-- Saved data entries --
======

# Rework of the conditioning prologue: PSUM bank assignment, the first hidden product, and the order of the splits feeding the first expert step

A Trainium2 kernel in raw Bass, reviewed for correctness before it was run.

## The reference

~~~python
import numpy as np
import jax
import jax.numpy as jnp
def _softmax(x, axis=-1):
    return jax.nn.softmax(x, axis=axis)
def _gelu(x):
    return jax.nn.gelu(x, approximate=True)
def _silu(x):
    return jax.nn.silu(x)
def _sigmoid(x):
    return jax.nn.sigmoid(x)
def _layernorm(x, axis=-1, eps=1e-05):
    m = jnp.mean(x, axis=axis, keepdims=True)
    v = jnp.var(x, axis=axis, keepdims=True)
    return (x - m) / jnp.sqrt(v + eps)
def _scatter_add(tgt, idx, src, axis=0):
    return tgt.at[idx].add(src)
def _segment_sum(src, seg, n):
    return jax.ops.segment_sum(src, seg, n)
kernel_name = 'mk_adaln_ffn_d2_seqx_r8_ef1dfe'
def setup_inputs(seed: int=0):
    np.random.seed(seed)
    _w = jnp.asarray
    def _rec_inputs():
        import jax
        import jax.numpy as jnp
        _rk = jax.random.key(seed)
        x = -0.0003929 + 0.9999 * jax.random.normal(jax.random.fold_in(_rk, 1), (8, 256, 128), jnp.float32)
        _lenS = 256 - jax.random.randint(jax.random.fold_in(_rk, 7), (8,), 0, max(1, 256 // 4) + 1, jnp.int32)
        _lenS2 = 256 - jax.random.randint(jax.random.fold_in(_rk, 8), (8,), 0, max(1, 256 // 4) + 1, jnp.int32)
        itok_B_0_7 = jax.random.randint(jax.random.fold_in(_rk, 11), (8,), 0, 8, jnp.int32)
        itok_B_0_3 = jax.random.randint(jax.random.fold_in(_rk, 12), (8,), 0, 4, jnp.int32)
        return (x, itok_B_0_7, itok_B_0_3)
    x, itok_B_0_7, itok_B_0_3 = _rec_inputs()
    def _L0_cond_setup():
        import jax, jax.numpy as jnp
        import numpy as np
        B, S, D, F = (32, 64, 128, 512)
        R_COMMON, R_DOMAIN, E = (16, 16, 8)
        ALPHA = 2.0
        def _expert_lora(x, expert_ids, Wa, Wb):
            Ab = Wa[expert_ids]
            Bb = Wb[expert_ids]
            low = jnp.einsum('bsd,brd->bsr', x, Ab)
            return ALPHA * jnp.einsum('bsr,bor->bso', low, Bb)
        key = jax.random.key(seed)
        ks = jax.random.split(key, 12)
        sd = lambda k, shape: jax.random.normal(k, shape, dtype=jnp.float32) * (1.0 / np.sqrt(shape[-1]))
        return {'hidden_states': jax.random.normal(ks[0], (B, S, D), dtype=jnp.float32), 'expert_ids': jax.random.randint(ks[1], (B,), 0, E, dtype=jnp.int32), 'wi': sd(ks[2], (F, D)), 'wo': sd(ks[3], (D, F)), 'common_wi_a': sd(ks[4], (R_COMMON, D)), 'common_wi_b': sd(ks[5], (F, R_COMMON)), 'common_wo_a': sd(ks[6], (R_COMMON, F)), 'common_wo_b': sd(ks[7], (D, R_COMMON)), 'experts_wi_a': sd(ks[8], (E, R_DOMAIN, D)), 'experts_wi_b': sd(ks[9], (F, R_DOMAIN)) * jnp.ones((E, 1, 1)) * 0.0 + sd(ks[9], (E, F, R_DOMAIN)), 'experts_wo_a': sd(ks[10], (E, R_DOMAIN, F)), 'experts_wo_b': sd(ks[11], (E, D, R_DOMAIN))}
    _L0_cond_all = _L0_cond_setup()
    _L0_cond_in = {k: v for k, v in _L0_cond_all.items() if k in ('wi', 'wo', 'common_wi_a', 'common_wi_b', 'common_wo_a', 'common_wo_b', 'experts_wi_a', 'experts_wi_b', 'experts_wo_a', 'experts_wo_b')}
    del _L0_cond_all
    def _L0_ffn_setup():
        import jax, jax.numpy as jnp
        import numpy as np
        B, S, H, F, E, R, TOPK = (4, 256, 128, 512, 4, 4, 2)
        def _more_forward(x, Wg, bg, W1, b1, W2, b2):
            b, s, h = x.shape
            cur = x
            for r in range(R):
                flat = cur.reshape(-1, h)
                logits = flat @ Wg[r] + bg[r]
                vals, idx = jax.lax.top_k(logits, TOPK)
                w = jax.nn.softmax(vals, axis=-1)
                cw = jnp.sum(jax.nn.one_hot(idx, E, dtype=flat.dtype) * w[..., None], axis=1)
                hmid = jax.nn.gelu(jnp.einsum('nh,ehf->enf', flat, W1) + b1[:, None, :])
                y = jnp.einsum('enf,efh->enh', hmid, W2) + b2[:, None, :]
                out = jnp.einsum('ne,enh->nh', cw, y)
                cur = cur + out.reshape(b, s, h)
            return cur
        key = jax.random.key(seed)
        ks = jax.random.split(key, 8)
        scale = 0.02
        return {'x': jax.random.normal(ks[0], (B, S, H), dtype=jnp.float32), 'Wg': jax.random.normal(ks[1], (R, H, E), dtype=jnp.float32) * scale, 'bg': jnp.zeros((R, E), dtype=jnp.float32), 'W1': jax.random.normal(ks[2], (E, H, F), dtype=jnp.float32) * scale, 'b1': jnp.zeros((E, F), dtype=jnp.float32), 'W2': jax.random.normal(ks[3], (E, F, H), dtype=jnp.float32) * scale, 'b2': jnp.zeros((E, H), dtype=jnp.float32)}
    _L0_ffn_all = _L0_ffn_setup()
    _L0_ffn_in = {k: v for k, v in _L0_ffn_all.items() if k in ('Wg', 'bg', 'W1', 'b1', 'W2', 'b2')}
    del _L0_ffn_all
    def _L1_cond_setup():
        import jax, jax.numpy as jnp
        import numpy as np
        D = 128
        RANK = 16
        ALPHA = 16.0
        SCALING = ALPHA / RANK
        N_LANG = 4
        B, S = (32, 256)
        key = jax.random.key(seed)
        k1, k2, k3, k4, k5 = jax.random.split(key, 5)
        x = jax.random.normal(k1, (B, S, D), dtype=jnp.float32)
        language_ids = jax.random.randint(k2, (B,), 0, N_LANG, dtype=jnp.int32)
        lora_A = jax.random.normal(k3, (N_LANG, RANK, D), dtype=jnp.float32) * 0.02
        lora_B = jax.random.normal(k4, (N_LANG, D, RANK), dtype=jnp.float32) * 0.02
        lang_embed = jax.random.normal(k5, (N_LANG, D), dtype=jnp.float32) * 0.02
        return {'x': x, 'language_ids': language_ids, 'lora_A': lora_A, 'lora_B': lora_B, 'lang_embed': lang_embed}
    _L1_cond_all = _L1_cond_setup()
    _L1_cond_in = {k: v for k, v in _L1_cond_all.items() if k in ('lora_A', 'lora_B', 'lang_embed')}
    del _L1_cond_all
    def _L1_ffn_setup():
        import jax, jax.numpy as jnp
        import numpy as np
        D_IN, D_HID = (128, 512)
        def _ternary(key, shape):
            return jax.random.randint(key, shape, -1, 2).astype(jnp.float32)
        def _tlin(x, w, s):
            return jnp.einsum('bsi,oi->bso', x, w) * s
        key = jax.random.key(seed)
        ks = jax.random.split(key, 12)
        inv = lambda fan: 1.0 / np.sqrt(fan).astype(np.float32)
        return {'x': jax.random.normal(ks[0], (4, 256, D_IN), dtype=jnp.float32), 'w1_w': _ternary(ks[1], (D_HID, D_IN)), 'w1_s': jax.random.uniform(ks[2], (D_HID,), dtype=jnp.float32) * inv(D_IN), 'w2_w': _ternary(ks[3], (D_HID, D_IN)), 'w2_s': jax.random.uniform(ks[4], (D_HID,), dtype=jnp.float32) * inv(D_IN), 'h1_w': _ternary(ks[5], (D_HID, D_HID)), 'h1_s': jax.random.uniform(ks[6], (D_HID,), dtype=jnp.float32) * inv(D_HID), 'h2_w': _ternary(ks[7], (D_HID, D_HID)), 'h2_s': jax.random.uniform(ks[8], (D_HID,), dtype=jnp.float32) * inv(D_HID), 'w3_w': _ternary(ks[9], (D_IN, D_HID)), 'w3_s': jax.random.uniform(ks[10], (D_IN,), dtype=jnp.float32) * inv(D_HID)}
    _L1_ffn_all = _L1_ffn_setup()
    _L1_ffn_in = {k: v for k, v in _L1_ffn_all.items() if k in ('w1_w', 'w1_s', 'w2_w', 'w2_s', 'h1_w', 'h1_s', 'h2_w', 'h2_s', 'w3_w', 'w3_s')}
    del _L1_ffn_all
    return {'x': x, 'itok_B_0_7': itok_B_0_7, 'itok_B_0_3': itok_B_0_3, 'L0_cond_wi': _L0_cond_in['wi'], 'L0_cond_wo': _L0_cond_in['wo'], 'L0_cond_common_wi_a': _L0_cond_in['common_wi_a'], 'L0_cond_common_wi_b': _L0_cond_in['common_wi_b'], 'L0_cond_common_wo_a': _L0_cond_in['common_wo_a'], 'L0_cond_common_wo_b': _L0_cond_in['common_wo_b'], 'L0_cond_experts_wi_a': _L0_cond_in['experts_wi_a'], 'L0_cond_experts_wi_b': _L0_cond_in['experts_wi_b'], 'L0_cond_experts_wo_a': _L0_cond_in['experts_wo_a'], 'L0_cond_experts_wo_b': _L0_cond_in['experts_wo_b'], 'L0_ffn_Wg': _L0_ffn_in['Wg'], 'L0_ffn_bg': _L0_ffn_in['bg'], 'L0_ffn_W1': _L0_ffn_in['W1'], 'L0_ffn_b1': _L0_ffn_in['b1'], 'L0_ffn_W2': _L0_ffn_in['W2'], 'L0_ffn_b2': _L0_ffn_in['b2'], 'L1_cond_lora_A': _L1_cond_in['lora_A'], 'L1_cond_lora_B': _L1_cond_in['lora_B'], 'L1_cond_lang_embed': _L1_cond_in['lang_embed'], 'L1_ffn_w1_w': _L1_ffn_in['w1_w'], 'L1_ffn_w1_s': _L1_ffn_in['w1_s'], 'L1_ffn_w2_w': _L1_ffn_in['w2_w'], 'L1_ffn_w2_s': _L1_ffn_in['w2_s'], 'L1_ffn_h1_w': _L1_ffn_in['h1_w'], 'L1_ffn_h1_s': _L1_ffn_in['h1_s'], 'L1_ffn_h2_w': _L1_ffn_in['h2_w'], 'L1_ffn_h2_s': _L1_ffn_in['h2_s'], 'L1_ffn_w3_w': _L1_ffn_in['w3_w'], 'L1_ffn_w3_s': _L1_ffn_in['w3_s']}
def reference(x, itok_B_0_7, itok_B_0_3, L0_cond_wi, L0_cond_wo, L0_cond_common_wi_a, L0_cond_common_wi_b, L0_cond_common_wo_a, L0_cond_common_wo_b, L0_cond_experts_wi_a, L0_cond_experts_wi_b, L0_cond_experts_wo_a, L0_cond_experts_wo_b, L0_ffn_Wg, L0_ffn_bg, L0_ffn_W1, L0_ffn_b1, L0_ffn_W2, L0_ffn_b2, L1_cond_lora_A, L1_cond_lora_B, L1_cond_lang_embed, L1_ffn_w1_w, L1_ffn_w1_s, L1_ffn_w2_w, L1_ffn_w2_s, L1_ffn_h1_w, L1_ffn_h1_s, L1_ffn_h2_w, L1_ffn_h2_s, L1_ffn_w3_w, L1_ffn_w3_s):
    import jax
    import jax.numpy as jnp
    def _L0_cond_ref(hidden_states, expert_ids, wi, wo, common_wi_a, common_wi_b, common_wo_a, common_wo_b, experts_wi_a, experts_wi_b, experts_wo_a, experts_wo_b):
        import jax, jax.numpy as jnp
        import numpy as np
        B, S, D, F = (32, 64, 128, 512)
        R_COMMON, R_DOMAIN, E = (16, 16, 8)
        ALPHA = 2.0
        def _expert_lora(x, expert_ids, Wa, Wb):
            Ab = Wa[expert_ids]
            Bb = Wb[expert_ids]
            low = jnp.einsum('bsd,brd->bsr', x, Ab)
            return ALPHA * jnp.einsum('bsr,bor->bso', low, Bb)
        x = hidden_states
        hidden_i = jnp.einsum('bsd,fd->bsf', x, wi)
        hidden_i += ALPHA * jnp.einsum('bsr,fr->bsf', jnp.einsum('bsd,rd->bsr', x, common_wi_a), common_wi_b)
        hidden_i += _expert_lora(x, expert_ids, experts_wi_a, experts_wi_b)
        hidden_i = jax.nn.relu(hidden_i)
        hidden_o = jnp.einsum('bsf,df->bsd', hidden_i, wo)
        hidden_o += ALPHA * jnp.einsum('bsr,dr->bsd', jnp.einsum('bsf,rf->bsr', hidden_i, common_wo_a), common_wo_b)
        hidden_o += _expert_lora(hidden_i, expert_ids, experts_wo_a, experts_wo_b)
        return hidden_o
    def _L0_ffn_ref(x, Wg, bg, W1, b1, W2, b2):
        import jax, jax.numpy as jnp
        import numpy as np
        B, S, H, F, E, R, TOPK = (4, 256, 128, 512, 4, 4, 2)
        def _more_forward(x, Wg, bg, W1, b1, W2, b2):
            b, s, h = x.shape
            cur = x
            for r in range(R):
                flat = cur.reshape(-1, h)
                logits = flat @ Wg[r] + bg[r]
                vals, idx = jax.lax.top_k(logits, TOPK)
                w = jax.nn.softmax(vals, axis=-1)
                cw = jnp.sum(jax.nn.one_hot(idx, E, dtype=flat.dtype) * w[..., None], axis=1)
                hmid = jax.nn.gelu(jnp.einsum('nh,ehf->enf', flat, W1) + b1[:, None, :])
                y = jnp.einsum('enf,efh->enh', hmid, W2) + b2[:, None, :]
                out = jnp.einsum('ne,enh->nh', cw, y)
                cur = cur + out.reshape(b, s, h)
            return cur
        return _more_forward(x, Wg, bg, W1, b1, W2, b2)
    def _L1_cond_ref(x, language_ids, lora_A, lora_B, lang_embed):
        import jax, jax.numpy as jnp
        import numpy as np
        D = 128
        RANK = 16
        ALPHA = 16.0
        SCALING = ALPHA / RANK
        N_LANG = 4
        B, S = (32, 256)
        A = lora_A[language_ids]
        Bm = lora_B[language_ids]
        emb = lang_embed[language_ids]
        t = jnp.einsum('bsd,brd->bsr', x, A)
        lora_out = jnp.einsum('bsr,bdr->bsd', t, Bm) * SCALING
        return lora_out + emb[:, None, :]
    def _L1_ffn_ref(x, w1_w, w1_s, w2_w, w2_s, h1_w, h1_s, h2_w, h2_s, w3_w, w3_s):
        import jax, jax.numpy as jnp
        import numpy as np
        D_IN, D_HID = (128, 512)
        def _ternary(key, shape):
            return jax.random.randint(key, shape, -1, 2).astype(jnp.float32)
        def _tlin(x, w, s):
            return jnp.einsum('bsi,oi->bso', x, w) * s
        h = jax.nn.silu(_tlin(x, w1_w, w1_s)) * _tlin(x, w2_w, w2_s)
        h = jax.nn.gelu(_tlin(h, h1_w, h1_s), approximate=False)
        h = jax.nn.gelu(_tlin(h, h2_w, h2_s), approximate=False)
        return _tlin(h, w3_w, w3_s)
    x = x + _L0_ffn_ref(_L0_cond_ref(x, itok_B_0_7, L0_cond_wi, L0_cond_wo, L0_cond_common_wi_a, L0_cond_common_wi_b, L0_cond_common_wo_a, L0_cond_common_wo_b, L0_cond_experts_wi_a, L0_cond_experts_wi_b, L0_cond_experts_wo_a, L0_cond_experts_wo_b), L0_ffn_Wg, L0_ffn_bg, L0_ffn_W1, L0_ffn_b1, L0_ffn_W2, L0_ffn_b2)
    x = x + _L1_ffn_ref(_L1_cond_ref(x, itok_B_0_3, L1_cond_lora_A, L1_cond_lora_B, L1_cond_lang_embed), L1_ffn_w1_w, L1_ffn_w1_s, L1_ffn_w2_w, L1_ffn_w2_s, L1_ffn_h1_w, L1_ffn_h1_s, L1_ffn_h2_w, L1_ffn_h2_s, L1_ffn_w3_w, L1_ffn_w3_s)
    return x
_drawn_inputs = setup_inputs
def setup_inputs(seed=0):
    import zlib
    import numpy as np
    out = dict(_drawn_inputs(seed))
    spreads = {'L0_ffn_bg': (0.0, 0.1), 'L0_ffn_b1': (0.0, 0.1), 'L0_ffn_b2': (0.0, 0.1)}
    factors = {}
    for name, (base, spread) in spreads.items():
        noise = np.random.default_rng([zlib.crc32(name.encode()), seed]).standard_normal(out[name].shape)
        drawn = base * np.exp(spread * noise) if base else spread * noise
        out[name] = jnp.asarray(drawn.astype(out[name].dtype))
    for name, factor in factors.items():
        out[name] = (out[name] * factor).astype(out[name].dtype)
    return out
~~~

======

-- Task details --
Check each line above for the word "reference" and copy every line that has it.

-- Answer box --
## The reference
def reference(x, itok_B_0_7, itok_B_0_3, L0_cond_wi, L0_cond_wo, L0_cond_common_wi_a, L0_cond_common_wi_b, L0_cond_common_wo_a, L0_cond_common_wo_b, L0_cond_experts_wi_a, L0_cond_experts_wi_b, L0_cond_experts_wo_a, L0_cond_experts_wo_b, L0_ffn_Wg, L0_ffn_bg, L0_ffn_W1, L0_ffn_b1, L0_ffn_W2, L0_ffn_b2, L1_cond_lora_A, L1_cond_lora_B, L1_cond_lang_embed, L1_ffn_w1_w, L1_ffn_w1_s, L1_ffn_w2_w, L1_ffn_w2_s, L1_ffn_h1_w, L1_ffn_h1_s, L1_ffn_h2_w, L1_ffn_h2_s, L1_ffn_w3_w, L1_ffn_w3_s):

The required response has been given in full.